BOOKS

At the stroke of midnight on Friday, Harry Potter fanatics will descend on bookstores to claim "Harry Potter and the Half-Blood Prince," the sixth installment of J. K. Rowling's best-selling series. Although Ashley Bernard, 12, says she has read the first five books "at least 15 times each," she will not be among the midnight crawlers. Blind from birth, she has always faced a tortuous delay of at least three months to get a Braille edition. "I don't like to be kept waiting," she says, worried that her friends, who chatter ceaselessly about the book, might give away its ending.

Ashley won't have to avoid her pals for long. Thanks to the National Braille Press (NBP), a nonprofit publishing and printing house based in Boston, blind children across the country will receive Braille editions only three days late. Scholastic, the publisher, agreed to give NBP the precious text early this time; last week the press--with all 51 staffers and 23 volunteers began working round the clock to complete the Braille edition. The text must be transcribed into Braille, printed on special paper, proofread twice and then collated by hand to protect the delicate script. Printing a single Braille version costs $62, but it will sell for the standard retail price of $29.99 ($17.99 for preorders).
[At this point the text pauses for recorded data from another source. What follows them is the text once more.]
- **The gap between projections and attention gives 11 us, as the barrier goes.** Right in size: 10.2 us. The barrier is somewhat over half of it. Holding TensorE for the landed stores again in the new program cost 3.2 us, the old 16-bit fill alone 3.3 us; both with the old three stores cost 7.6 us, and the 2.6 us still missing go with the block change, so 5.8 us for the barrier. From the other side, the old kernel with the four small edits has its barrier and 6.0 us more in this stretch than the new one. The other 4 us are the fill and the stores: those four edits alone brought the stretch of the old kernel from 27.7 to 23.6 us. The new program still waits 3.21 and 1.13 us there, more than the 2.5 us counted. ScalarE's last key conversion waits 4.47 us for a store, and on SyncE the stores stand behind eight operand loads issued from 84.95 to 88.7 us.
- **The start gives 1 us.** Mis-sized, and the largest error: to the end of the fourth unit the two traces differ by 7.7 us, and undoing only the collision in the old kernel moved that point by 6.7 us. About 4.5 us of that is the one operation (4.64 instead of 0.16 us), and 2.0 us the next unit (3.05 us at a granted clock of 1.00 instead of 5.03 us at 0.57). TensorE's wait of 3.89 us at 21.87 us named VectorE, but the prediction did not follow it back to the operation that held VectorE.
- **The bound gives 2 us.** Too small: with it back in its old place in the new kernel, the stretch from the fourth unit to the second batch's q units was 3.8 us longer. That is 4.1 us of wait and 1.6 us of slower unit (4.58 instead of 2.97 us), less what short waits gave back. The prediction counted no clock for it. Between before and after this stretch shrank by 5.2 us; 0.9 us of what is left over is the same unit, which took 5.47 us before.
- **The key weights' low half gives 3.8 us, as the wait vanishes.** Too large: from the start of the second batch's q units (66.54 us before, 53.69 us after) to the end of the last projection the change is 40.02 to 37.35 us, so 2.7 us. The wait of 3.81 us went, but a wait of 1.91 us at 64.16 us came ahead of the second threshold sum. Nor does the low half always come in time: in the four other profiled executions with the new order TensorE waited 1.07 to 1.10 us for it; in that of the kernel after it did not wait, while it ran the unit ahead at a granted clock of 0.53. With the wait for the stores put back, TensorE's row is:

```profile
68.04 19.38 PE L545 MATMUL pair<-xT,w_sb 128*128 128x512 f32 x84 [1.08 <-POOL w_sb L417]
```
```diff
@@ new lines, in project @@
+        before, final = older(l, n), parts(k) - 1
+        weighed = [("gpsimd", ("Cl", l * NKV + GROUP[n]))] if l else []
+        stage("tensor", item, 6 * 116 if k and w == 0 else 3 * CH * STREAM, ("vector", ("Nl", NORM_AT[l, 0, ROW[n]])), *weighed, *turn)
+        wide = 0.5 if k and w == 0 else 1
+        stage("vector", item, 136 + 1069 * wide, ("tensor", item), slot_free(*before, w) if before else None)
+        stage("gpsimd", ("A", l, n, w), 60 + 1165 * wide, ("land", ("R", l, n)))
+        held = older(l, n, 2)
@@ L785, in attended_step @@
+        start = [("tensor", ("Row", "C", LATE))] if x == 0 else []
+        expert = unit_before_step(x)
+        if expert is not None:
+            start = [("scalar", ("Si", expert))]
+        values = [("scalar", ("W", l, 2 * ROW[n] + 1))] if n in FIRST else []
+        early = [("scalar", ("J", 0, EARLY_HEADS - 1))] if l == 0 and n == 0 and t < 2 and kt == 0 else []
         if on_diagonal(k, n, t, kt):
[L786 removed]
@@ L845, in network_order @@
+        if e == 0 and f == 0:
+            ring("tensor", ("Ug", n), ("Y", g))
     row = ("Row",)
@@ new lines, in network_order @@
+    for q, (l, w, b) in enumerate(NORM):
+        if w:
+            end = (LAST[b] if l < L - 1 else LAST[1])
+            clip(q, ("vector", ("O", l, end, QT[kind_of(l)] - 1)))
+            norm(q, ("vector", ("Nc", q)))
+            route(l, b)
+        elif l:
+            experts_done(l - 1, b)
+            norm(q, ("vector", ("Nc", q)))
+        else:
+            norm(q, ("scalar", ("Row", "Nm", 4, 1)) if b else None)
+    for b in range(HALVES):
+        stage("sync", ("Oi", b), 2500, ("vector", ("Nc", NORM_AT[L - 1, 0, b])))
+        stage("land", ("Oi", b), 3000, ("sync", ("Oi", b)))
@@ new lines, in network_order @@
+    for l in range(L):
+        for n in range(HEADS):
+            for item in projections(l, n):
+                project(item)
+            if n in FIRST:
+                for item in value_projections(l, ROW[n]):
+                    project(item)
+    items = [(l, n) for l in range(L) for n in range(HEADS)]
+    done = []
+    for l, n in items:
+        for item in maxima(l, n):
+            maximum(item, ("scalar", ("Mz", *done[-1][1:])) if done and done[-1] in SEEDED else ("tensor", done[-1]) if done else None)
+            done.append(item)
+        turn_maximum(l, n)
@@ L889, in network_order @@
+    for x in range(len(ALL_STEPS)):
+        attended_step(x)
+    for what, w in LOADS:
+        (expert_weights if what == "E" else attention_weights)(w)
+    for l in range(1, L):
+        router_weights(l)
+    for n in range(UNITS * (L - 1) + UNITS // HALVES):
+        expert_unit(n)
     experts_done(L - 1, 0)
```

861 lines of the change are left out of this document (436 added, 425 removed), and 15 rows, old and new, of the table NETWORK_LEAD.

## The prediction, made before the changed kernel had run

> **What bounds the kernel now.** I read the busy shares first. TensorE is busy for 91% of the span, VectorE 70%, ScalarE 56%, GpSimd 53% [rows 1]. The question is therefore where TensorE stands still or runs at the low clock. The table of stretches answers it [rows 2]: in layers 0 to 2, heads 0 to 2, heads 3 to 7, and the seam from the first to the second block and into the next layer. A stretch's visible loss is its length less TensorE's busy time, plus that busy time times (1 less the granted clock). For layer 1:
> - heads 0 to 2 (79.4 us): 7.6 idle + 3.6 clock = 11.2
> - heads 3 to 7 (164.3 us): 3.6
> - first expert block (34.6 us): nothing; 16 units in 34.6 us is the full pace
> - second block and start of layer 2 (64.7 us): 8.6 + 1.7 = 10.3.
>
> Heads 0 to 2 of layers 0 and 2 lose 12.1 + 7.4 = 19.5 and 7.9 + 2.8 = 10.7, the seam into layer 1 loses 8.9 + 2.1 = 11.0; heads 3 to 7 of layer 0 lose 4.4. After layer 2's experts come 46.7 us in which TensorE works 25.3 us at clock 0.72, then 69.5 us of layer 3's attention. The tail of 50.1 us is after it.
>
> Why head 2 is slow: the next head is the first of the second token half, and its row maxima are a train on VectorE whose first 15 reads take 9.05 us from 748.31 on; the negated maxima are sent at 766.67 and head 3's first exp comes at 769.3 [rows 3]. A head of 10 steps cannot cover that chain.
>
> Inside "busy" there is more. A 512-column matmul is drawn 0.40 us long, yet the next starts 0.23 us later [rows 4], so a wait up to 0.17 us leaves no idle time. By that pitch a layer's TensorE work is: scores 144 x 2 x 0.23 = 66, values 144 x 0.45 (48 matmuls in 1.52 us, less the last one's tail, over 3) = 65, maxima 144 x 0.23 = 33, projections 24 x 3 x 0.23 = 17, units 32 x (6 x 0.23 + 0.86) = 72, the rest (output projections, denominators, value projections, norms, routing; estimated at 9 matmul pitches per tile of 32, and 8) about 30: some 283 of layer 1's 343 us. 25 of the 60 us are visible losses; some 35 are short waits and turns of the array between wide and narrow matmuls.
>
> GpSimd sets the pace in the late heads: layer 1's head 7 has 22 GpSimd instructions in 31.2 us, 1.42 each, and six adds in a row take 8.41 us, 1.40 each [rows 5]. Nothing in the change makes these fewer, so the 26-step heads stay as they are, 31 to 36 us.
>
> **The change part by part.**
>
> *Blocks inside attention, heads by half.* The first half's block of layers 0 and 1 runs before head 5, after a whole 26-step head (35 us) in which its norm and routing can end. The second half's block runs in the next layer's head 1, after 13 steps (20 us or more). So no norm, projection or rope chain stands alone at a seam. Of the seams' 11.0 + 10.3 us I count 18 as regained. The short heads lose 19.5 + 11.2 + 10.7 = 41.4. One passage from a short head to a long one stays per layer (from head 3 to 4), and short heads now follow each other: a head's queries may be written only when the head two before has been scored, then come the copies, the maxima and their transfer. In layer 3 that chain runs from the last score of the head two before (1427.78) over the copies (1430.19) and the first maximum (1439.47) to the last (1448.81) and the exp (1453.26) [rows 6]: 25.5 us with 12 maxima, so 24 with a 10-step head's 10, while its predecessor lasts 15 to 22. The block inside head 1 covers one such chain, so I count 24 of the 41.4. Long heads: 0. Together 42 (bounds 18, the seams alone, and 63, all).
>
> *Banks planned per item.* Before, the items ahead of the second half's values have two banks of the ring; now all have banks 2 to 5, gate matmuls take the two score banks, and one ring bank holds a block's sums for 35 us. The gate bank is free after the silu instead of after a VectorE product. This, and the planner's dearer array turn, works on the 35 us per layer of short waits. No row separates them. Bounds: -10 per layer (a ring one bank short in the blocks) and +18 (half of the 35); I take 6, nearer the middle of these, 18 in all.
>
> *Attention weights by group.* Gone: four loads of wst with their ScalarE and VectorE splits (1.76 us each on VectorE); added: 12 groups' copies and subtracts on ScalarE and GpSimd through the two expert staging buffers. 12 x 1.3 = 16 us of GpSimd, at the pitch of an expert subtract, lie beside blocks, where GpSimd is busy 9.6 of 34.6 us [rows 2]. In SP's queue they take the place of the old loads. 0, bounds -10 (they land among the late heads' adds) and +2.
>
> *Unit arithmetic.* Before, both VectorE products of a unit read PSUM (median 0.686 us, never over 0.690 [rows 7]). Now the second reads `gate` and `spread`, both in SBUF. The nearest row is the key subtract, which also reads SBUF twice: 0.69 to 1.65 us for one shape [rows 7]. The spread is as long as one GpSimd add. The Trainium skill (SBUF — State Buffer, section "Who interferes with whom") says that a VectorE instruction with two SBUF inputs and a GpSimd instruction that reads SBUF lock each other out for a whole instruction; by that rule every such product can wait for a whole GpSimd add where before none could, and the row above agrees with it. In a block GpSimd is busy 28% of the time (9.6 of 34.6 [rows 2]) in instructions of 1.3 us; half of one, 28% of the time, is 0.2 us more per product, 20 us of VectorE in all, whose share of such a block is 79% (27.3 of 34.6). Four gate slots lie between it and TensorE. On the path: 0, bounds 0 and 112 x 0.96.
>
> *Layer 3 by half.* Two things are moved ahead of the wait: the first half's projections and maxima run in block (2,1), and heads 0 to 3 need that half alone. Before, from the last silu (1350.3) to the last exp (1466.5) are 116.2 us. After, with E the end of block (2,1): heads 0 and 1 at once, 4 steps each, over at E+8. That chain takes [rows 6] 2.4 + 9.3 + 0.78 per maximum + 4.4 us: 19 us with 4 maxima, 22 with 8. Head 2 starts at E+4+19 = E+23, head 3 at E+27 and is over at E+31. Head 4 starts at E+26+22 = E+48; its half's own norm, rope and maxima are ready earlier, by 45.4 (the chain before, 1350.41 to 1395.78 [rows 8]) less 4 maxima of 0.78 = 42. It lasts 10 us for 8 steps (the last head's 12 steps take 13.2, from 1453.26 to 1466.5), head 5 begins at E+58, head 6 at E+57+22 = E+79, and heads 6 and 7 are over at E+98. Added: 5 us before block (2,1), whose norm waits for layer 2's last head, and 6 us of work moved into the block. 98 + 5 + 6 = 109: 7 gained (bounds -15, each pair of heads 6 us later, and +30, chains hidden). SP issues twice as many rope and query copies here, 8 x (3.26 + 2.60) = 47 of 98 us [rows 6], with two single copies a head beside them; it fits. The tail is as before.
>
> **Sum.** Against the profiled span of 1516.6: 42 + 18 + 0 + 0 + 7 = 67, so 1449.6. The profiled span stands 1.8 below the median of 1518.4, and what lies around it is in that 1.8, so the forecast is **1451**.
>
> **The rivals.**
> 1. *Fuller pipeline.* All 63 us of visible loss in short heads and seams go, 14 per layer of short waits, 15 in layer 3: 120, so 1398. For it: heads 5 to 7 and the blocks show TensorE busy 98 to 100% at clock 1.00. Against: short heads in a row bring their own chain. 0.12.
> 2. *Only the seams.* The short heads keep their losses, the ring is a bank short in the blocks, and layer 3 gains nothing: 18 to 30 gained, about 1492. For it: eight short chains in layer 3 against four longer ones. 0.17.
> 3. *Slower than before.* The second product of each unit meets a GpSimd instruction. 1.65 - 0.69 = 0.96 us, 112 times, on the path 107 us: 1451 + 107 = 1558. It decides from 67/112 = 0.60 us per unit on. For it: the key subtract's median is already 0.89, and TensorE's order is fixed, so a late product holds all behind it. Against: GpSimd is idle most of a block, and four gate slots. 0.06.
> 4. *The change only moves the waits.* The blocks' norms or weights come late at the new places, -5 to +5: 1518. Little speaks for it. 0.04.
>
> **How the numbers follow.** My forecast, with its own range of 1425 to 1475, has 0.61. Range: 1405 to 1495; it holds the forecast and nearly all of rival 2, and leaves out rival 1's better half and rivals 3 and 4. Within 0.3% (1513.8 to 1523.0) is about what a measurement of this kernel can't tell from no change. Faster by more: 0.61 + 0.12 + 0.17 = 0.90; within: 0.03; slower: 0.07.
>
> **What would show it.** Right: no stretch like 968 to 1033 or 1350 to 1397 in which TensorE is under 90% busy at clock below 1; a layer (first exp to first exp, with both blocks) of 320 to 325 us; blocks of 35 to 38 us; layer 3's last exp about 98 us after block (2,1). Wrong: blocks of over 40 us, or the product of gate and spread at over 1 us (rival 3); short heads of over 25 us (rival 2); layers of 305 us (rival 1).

NBP estimates it will lose more than $32,000 after its first press run of 700 copies. "This isn't about charity, it's about parity," says NBP's Tanya Holton. "It's our job to make up that difference." Local businesses help. The largest donor, Lumber Liquidators, a hardwood-flooring retailer, donated $100,000 to fund the Braille "Harry Potter" series earlier this year.

A cultural phenomenon like "Harry Potter" can go a long way to improve literacy among blind children. According to Diane Croft, NBP's vice president of publications, only 20 percent of blind children can read Braille by the fourth grade. "If you tell a good story, the readers will come--and that goes for blind children too," she says. They also learn to read faster due to the length of the "Potter" books. Because Braille text is large, it takes four pages of Braille to cover the same material as one page of print. The Braille "Half-Blood Prince" will run 1,100 pages--in nine volumes that will weigh at least 11 pounds altogether.

Connie Bach, 15, has to carry the 13 volumes of "Harry Potter and the Order of the Phoenix" in a small suitcase. Still, she prefers the Braille books to compact audio versions. "If I get confused, I have to rewind and try to find the spot," she says, "but with Braille I can just go back and reread." Besides, she says, a reader's inflection can color her interpretation, making it hard "to form my own images." She can't wait for those wizards to tell their story--and now she doesn't have to.